_Information_

*** Begin section ***

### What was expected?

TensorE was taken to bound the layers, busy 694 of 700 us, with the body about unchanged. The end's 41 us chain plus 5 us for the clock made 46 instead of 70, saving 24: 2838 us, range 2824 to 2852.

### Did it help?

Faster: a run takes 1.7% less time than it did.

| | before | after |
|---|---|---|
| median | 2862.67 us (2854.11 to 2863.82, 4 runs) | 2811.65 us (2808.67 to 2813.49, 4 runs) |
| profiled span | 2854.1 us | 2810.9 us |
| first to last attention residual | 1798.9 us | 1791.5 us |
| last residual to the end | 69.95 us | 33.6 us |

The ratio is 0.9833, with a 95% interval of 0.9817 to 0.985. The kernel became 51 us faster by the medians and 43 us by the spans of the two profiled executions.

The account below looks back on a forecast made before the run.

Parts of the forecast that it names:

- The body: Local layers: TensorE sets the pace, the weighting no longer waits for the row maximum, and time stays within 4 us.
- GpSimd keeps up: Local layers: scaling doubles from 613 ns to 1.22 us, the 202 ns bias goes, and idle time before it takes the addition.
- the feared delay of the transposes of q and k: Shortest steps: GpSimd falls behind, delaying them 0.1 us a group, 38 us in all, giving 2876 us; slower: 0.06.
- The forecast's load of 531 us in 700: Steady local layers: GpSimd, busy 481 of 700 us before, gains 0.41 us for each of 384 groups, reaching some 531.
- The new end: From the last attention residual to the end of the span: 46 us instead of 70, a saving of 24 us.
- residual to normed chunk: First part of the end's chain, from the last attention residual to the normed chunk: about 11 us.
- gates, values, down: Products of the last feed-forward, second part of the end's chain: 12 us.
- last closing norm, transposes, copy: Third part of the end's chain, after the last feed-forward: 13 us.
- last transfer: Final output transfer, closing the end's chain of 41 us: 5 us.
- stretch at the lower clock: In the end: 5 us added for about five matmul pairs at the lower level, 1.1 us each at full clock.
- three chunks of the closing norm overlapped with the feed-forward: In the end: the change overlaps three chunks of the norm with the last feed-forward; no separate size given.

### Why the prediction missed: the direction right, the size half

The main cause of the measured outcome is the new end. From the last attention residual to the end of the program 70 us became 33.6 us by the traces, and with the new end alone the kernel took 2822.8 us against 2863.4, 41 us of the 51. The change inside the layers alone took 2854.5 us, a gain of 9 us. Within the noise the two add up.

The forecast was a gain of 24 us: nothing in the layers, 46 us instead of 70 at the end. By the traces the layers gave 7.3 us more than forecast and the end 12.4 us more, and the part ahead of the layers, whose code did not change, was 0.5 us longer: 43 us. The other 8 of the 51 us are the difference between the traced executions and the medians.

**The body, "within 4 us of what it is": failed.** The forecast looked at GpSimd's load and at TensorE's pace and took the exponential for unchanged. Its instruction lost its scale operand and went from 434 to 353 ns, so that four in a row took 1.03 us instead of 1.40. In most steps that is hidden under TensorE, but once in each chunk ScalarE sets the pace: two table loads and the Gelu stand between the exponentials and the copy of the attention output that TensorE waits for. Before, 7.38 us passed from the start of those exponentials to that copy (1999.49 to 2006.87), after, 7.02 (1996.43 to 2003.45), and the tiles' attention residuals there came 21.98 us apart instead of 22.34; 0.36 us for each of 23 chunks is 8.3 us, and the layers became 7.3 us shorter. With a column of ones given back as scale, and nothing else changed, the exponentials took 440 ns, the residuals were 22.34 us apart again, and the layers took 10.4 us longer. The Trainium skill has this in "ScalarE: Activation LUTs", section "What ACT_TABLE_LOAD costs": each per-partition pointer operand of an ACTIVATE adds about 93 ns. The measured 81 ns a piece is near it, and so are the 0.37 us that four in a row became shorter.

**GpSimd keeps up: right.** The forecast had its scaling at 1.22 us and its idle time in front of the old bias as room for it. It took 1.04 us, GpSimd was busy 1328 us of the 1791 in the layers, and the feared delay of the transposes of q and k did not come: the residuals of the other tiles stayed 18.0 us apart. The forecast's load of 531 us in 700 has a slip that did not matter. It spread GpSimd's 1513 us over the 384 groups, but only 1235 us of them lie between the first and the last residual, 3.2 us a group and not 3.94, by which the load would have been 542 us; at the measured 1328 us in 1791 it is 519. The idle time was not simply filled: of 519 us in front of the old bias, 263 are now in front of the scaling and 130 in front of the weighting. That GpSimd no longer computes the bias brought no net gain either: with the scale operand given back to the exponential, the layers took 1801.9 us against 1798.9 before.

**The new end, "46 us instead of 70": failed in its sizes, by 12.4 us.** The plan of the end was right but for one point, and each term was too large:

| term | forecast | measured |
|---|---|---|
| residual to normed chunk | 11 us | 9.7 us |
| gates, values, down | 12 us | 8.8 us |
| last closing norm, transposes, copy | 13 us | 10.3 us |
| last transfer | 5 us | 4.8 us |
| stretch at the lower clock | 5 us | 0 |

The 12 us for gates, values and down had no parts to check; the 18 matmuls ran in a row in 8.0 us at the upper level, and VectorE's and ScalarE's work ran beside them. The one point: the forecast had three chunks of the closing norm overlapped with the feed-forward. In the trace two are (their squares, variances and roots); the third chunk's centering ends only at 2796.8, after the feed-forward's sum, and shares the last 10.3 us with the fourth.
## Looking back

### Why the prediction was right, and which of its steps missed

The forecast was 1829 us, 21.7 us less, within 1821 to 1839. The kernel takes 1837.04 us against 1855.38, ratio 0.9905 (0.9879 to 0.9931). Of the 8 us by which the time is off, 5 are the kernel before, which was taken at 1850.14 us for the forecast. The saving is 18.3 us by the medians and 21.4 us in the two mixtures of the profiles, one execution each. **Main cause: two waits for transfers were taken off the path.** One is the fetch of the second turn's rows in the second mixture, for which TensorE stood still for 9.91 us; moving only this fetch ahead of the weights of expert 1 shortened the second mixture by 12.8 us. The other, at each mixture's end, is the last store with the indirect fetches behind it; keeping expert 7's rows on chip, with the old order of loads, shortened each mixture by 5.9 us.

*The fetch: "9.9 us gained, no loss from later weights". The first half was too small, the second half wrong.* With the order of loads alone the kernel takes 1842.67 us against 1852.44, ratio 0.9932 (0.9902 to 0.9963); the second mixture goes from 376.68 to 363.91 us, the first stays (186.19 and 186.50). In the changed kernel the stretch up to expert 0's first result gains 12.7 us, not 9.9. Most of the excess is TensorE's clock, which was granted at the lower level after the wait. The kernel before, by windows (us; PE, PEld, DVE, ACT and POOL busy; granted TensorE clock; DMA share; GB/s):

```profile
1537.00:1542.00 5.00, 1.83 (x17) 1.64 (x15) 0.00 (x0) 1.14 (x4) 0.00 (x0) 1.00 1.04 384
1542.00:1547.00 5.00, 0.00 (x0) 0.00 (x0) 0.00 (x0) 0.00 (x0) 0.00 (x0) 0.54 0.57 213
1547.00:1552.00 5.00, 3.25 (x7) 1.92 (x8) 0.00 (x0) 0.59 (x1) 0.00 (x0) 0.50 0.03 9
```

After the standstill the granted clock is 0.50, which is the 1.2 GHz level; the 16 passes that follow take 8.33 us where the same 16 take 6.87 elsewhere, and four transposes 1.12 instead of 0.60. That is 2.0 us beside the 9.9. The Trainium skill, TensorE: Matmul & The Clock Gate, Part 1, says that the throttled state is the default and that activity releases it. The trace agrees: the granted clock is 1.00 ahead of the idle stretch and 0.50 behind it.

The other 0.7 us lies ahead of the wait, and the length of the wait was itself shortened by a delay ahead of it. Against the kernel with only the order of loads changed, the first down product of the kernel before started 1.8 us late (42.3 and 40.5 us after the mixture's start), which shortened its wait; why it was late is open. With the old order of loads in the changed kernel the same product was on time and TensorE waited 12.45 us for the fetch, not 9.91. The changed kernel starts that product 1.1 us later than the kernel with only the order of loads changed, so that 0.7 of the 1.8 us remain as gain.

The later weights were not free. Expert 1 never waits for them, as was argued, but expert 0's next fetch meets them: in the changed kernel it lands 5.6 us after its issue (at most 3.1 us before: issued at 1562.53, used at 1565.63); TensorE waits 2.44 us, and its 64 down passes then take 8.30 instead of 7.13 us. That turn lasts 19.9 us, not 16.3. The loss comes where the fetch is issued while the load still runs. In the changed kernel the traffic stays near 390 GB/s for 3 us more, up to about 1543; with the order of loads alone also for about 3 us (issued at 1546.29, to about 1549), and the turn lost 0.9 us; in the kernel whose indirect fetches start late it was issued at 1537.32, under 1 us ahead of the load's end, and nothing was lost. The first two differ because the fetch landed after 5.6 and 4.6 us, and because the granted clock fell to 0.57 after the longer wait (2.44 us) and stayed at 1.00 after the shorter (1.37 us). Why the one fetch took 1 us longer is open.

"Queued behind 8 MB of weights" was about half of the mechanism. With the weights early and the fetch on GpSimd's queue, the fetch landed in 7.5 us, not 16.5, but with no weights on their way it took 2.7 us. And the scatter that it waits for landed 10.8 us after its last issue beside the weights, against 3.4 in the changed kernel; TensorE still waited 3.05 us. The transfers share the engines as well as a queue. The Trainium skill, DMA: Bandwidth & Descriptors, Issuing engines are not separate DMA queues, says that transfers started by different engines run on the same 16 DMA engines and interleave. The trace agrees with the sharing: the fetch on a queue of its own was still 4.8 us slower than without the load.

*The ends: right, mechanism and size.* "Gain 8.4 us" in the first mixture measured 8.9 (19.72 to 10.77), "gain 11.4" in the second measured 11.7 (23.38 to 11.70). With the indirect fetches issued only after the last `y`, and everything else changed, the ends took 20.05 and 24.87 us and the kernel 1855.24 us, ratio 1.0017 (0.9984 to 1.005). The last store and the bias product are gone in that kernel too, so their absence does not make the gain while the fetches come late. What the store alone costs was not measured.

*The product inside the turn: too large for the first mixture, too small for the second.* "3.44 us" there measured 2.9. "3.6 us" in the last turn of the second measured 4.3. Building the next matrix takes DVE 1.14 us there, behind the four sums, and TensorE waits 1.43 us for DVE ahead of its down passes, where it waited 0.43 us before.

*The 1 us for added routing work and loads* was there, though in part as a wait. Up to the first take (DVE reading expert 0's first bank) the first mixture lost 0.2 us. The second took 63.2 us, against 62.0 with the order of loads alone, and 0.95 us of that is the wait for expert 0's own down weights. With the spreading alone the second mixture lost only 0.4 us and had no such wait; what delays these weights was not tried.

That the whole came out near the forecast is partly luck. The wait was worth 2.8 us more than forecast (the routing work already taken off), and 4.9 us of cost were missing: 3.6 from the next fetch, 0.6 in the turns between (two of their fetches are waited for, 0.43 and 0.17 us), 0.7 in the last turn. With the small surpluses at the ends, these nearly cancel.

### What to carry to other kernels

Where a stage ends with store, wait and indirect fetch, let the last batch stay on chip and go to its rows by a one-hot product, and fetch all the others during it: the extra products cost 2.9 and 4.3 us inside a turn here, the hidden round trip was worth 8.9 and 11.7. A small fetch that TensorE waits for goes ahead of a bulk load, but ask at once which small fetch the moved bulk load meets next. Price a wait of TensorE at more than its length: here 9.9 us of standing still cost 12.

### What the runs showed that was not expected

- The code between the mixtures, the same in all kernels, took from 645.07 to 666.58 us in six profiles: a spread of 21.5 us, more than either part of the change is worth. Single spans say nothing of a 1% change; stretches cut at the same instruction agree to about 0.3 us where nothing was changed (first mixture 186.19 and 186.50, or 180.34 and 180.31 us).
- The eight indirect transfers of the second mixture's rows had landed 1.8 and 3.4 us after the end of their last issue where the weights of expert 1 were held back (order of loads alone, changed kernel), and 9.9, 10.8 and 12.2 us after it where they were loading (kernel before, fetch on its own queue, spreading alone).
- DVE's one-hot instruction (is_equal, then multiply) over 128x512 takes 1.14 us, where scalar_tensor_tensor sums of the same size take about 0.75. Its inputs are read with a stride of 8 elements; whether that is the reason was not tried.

*** End section ***

_Task requirements_
All lines from the first line of the listing above through the line containing "### Why the prediction missed: the" are to be retyped exactly. Leave out any other line.

_Response box_
### What was expected?

TensorE was taken to bound the layers, busy 694 of 700 us, with the body about unchanged. The end's 41 us chain plus 5 us for the clock made 46 instead of 70, saving 24: 2838 us, range 2824 to 2852.

### Did it help?

Faster: a run takes 1.7% less time than it did.

| | before | after |
|---|---|---|
| median | 2862.67 us (2854.11 to 2863.82, 4 runs) | 2811.65 us (2808.67 to 2813.49, 4 runs) |
| profiled span | 2854.1 us | 2810.9 us |
| first to last attention residual | 1798.9 us | 1791.5 us |
| last residual to the end | 69.95 us | 33.6 us |

The ratio is 0.9833, with a 95% interval of 0.9817 to 0.985. The kernel became 51 us faster by the medians and 43 us by the spans of the two profiled executions.

The account below looks back on a forecast made before the run.

Parts of the forecast that it names:

- The body: Local layers: TensorE sets the pace, the weighting no longer waits for the row maximum, and time stays within 4 us.
- GpSimd keeps up: Local layers: scaling doubles from 613 ns to 1.22 us, the 202 ns bias goes, and idle time before it takes the addition.
- the feared delay of the transposes of q and k: Shortest steps: GpSimd falls behind, delaying them 0.1 us a group, 38 us in all, giving 2876 us; slower: 0.06.
- The forecast's load of 531 us in 700: Steady local layers: GpSimd, busy 481 of 700 us before, gains 0.41 us for each of 384 groups, reaching some 531.
- The new end: From the last attention residual to the end of the span: 46 us instead of 70, a saving of 24 us.
- residual to normed chunk: First part of the end's chain, from the last attention residual to the normed chunk: about 11 us.
- gates, values, down: Products of the last feed-forward, second part of the end's chain: 12 us.
- last closing norm, transposes, copy: Third part of the end's chain, after the last feed-forward: 13 us.
- last transfer: Final output transfer, closing the end's chain of 41 us: 5 us.
- stretch at the lower clock: In the end: 5 us added for about five matmul pairs at the lower level, 1.1 us each at full clock.
- three chunks of the closing norm overlapped with the feed-forward: In the end: the change overlaps three chunks of the norm with the last feed-forward; no separate size given.

### Why the prediction missed: the direction right, the size half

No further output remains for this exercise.